■ **Activity**
Repeat exactly the lines of the entries below from the one with "g 2 to g 0." through the one with "- g 0: xT, q, unchanged.", both ends included, and nothing else.

■ **Record excerpts**
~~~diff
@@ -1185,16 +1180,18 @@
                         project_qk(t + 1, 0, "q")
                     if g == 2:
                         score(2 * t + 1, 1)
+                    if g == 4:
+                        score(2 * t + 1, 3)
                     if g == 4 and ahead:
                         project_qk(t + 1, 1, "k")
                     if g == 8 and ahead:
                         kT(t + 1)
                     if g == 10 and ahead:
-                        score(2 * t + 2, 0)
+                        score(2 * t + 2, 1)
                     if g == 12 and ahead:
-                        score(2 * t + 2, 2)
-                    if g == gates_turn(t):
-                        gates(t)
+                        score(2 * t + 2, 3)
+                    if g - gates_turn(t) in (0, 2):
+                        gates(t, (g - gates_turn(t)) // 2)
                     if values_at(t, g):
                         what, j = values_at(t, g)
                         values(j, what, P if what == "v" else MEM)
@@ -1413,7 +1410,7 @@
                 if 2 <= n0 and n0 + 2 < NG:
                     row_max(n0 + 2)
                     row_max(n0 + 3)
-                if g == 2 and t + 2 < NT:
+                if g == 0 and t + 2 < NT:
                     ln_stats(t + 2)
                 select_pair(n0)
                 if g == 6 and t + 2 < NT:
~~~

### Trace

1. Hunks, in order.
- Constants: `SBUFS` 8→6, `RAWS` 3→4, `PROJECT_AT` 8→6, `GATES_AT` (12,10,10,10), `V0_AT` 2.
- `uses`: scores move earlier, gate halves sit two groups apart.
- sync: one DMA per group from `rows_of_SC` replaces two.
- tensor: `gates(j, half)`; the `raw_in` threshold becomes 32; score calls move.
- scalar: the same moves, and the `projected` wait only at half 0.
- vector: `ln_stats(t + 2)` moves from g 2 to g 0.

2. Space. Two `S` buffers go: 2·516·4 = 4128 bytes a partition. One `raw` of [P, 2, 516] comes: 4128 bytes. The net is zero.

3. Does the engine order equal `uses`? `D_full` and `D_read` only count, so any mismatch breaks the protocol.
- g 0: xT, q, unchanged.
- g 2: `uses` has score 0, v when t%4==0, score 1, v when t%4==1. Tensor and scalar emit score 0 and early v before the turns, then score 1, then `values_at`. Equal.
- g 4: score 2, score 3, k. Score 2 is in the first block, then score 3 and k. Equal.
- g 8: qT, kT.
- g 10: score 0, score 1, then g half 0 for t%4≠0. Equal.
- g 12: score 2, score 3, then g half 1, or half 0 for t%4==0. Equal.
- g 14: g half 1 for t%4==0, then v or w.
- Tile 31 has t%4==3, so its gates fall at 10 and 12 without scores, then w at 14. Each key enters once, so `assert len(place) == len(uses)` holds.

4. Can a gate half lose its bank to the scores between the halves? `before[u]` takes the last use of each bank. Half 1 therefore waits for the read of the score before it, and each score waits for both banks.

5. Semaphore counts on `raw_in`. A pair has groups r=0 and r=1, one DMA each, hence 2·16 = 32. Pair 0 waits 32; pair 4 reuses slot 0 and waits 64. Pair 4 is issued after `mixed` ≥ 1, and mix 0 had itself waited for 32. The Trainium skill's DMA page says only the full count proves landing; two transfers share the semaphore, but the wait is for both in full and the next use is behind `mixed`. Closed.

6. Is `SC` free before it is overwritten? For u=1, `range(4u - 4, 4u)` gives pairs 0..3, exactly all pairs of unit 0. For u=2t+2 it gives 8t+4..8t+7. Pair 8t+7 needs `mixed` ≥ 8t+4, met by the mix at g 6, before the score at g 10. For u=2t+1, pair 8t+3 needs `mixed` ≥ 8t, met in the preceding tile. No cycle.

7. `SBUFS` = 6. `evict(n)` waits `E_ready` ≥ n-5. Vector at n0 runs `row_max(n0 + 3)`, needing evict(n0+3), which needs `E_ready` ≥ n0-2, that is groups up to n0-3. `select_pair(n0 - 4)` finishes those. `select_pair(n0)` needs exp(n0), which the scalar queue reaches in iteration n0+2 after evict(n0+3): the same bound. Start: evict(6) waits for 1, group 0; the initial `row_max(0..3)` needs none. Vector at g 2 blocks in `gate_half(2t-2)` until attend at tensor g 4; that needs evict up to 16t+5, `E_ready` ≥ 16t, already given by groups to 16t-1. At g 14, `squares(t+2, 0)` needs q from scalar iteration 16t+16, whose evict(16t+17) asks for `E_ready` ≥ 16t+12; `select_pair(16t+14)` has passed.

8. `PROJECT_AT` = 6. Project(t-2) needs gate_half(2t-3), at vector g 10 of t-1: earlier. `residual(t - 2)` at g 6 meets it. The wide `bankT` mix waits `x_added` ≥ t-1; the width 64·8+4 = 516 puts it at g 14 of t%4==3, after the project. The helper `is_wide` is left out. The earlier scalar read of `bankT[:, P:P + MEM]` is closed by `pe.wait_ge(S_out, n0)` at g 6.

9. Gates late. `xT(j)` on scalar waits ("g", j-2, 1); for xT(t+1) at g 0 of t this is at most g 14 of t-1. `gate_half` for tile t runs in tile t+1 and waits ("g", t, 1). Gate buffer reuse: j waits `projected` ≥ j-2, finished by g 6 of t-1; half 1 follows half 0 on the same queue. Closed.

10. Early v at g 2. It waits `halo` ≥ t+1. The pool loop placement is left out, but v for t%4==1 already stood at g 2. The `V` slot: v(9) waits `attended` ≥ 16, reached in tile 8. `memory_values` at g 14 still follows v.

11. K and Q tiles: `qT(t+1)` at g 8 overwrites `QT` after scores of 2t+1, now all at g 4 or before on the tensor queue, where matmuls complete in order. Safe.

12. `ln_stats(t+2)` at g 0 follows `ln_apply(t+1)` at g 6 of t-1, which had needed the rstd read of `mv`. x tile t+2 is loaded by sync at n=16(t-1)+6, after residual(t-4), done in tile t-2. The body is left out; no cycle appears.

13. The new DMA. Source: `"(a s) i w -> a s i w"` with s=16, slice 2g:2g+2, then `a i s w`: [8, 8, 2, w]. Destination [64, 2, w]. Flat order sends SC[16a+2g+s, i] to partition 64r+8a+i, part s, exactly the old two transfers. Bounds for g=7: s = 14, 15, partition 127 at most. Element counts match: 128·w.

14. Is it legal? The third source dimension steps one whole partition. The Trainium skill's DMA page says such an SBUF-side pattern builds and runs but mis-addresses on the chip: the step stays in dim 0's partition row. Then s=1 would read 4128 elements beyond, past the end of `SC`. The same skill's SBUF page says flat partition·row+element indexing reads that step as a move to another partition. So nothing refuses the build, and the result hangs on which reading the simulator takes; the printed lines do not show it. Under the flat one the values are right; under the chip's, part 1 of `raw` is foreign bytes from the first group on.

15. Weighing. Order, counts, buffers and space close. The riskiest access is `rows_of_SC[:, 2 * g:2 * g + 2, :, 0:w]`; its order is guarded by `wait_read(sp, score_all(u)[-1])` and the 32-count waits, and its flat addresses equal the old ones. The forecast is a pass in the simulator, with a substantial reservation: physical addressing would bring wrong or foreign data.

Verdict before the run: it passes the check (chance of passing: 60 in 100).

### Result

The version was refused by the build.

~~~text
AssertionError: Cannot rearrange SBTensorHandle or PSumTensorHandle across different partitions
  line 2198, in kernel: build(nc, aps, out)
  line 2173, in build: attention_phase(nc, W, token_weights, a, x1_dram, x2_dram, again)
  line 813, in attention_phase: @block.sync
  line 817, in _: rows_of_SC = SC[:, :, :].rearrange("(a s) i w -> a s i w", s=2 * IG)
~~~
==
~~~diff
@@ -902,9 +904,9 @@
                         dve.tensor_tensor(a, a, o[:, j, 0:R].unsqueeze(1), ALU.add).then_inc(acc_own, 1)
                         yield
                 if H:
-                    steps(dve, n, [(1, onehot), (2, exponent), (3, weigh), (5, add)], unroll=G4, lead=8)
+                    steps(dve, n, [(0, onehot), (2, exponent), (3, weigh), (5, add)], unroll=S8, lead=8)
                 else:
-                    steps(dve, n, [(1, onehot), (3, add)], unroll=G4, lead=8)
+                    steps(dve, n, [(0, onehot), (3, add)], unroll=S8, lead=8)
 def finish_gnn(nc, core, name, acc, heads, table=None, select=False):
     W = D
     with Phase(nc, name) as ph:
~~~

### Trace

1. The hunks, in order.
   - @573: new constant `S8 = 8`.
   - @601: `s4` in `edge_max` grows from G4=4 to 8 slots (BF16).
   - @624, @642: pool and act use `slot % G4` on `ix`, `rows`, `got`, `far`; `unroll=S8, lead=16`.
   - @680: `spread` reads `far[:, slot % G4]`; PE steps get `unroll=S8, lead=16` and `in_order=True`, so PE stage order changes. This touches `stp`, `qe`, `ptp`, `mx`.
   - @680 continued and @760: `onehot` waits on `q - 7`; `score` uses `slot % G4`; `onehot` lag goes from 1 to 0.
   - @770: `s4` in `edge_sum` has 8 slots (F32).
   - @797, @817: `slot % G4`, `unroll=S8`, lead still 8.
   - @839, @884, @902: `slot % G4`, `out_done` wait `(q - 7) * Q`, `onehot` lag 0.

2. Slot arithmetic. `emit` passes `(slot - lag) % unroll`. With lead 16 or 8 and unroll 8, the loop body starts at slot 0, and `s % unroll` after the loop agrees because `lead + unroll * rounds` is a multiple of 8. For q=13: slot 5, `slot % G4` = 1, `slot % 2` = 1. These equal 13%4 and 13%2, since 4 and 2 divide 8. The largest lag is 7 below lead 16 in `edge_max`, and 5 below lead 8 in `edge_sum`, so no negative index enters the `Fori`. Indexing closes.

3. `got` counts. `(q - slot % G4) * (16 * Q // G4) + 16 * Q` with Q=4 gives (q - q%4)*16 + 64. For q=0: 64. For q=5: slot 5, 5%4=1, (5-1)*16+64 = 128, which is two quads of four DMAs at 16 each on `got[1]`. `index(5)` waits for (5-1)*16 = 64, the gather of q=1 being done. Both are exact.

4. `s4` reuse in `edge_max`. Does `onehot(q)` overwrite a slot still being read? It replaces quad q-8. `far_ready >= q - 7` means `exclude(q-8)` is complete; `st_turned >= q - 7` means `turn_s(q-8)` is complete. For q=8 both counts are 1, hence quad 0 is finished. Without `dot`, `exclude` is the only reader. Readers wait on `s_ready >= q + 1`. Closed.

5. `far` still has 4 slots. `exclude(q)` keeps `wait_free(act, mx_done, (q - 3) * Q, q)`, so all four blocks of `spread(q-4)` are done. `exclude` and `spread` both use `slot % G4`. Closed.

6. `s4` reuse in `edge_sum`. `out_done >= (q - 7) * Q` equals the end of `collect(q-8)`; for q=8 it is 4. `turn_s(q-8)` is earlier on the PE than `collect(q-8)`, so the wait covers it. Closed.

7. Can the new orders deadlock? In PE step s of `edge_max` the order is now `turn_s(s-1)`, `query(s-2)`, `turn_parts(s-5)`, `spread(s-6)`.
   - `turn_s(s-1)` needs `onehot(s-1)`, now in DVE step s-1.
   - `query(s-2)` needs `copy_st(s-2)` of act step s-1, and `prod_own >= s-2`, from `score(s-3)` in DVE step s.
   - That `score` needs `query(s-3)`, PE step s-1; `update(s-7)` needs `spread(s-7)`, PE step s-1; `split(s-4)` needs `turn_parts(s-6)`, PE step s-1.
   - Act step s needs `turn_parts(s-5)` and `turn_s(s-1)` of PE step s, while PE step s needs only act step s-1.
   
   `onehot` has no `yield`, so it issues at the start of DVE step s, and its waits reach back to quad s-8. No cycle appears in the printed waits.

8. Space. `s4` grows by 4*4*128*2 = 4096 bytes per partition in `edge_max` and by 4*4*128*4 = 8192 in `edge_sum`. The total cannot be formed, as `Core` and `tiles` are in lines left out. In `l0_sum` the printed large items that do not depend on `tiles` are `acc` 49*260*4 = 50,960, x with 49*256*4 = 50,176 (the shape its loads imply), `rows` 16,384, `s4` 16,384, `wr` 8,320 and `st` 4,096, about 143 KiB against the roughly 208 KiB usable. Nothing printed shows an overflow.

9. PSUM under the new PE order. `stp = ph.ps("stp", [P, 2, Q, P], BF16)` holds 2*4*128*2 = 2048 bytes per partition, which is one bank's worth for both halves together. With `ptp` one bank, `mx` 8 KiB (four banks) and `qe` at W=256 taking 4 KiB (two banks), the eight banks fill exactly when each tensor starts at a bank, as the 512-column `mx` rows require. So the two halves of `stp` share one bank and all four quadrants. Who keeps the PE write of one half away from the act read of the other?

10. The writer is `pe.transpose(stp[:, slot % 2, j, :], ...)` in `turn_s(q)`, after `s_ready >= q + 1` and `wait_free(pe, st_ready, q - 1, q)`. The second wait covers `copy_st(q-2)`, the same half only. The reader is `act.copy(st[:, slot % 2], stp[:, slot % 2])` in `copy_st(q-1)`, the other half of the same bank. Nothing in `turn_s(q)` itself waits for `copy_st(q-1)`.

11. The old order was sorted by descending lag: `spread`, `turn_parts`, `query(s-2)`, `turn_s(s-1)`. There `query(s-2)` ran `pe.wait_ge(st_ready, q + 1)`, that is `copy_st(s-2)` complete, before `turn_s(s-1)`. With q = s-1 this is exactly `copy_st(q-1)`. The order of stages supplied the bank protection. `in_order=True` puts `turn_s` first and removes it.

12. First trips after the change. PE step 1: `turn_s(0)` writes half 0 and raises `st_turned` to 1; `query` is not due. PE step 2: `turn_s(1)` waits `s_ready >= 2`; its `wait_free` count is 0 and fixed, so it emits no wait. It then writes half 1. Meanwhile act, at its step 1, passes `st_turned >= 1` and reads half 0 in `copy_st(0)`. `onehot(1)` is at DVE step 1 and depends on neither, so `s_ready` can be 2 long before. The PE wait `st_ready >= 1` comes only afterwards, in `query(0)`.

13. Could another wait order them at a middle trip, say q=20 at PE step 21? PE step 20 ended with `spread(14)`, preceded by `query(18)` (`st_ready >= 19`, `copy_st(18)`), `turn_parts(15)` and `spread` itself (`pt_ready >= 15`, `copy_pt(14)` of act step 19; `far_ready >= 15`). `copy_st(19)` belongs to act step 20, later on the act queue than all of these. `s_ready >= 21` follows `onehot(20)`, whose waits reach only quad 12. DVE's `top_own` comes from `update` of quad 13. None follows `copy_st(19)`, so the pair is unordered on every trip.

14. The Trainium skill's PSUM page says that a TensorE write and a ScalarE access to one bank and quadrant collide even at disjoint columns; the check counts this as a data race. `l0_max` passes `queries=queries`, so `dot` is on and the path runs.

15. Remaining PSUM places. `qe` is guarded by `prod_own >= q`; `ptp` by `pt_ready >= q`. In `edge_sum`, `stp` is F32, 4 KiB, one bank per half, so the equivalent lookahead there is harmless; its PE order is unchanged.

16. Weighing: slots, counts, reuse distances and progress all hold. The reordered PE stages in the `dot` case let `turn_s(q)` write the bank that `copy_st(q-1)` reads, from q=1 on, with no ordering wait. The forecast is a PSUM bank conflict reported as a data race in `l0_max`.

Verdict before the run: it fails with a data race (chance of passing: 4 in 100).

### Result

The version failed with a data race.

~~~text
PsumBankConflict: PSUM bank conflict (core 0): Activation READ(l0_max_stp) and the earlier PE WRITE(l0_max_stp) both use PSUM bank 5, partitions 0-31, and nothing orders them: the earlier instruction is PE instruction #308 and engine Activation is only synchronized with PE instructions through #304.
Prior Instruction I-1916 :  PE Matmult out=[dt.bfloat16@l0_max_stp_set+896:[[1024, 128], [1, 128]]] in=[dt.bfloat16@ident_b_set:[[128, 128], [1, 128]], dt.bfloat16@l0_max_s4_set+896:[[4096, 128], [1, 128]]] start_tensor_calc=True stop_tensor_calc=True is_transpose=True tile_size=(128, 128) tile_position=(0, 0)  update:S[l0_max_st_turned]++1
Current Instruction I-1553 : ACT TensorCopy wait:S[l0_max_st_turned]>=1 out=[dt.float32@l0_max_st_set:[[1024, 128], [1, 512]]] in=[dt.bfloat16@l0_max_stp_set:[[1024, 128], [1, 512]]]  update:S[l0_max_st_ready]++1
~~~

■ **Answer space**
- vector: `ln_stats(t + 2)` moves from g 2 to g 0.

2. Space. Two `S` buffers go: 2·516·4 = 4128 bytes a partition. One `raw` of [P, 2, 516] comes: 4128 bytes. The net is zero.

3. Does the engine order equal `uses`? `D_full` and `D_read` only count, so any mismatch breaks the protocol.
- g 0: xT, q, unchanged.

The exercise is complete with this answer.